31 October 2009

Samuel Sewall: Salem witch judge

Samuel Sewall by Smybert
Samuel Sewall (1652-1730) was a devout Puritan, a Boston merchant, and a magistrate who was actively engaged in his community. The reason we know so much about him was that for most of his life he kept a diary. He detailed the sermons of the day, his travels, his mercantile interests, politics, deaths, and private musingsthe minutiae of life in colonial America. But oddly enough, he wrote very little about being one of the nine judges that made up the Court of Oyer and Terminer in 1692 Salem, Massachusetts.

Sewall received a Master’s degree in Divinity from Harvard College in 1674, but never became a minister like many of his classmates. Perhaps it’s because in order to become a member of the Puritan church, he had to tell the congregation of a personal conversion, an experience that proved God’s saving grace. Apparently, Sewall believed the more dramatic, the better. He had religious doubts and overcame them, rather than experiencing a change, a leap of faith. Although he became a “visible saint,” with church membership and full communion, he didn’t always feel worthy of the status.

He also believed, like other Puritans did, that bad things happen to show God’s displeasure. It was personal, between man and God. The death of his young son Henry, Sewall believed, was God’s punishment to him as a parent. Since Sewall had 14 children, and only six survived childhood, he had a lot of guilt for earning God’s wrath.

Sewall believed in the existence of witches and probably heard from some Puritan ministers that witches were being used by the Devil to destroy the Puritan church. Even though the witch trials ended in 1693, calamities continued to strike at Sewall and the colony. And for that, the Massachusetts government decided to hold a public day of fasting and prayer in 1697. On that day, Sewall publicly repented for his role as a Salem witch judge and asked God to stop punishing him for it.

The minister of the Third Church in Boston read Sewall’s confession to the congregation. “Samuel Sewall, sensible of the reiterated strokes of God upon himself and family and being sensible that as to the guilt contracted upon the opening of the late Commission of Oyer and Terminer at Salem (to which the order for this day relates), he is, upon many accounts more concerned than any he knows of, and desires to take the blame and shame of it, asking pardon of men, and especially desiring prayers that God, who has unlimited authority, would pardon that sin and all other of his sins, personal and relative, and according to His infinite benignity and sovereignty, not visit the sin of him, or of any other, upon himself or any of his, nor upon the land. But that He would powerfully defend him against all temptations to sin, for the future; and to vouchsafe him the efficacious, saving conduct of His word and spirit.”

Today, we remember Sewall as the Salem Witch Judge, not because he was an active and vocal member of the court
like William Stoughton and John Hathornebut because of his confession.
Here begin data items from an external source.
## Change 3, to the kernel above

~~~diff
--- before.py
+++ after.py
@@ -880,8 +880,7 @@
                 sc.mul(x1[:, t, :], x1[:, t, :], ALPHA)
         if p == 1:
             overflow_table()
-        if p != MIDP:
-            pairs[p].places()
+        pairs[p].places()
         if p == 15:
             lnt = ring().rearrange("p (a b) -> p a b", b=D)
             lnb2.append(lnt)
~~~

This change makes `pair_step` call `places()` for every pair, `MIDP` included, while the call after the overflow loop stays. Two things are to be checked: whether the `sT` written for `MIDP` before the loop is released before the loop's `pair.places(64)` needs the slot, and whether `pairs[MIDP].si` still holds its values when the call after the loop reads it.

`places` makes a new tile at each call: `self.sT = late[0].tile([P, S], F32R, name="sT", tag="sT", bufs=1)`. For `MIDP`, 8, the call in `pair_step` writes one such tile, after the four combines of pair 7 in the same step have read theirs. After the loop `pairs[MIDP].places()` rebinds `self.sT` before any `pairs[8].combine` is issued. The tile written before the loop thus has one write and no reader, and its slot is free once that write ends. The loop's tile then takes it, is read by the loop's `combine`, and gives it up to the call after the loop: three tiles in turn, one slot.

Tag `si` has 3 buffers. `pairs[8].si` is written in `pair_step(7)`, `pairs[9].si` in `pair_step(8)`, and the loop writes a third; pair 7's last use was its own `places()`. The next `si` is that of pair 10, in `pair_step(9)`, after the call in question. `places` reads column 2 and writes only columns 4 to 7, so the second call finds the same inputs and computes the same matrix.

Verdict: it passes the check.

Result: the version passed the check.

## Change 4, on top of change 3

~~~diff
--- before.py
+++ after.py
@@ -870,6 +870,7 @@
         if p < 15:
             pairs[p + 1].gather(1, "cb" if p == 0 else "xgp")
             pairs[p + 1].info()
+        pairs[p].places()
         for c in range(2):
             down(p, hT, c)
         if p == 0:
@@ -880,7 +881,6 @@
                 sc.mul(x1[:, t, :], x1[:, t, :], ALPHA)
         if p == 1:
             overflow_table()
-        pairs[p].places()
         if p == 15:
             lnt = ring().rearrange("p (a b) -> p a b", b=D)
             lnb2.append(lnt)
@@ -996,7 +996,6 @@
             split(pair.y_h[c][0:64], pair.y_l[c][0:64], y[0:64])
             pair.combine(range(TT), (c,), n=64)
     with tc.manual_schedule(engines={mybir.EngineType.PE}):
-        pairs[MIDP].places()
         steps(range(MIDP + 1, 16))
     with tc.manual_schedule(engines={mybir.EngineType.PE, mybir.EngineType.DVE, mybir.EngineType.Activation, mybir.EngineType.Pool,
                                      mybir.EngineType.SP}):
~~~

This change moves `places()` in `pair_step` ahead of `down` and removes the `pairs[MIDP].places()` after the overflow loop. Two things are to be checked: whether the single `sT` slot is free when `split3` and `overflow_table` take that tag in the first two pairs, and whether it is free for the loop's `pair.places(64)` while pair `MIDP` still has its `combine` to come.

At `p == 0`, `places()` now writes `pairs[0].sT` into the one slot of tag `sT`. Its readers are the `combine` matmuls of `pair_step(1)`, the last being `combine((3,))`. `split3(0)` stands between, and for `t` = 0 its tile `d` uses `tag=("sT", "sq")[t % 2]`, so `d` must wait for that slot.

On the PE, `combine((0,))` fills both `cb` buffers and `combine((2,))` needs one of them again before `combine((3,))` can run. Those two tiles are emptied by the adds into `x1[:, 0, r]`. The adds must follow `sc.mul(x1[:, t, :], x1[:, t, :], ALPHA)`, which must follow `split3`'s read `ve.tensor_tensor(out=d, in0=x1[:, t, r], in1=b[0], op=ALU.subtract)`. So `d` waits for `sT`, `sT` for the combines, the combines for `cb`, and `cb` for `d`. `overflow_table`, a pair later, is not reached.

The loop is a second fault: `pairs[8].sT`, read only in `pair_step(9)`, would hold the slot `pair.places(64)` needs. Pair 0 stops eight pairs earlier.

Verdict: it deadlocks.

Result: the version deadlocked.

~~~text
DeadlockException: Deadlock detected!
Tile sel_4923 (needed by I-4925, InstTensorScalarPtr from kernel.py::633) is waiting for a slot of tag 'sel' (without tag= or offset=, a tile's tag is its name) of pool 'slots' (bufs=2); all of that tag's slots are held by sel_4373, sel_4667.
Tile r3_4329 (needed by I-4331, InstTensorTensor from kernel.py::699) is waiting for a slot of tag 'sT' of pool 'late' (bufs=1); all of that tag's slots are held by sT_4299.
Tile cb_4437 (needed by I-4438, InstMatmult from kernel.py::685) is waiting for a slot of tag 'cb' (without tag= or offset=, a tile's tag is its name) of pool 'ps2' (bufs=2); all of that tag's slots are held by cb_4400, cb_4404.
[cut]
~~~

Twelve jury members also confessed their guilt on this day, but none of the other judges did. Sewall would have hated the moniker Salem Witch Judge, but it was just one more thing he would have to bear, much like the hair shirt Sewall's descendants claimed he wore for the rest of his life to remind him of his guilt in sending innocent people to their deaths.

For further reading:

Salem Witch Judge: The Life and Repentance of Samuel Sewall by Eve LaPlante

Judge Sewall's Apology: The Salem Witch Trials and the Forming of an American Conscience by Richard Francis


20 October 2009

Massachusetts 1865 state census index and images online

Federal censuses are great tools for finding families at a given time and place, especially when vital records are not available. Some states, such as Massachusetts and Rhode Island, also created their own state censuses for representation purposes midway between federal census dates.

On May 1, 1865, Massachusetts conducted its state census, encompassing 95% of all people living in the Commonwealth. Thanks to the volunteers at FamilySearch, the census index and images are now online. And access is free.

According to the index, there are 5,600 people surnamed Smith in the 1865 Massachusetts census. To make the results more manageable, you can filter your search by first name, gender, event type, and place. For easy access to information, roll your mouse over a name to get a pop-up window detailing name, age, estimated birth year, gender, race, birthplace, marital status, and residence. Click on the name so a split-screen appears. From there, you can copy, print, or share the personal indexing information or view the census image. The images can be resized, rotated, inverted, saved, and printed. You also can browse census pages.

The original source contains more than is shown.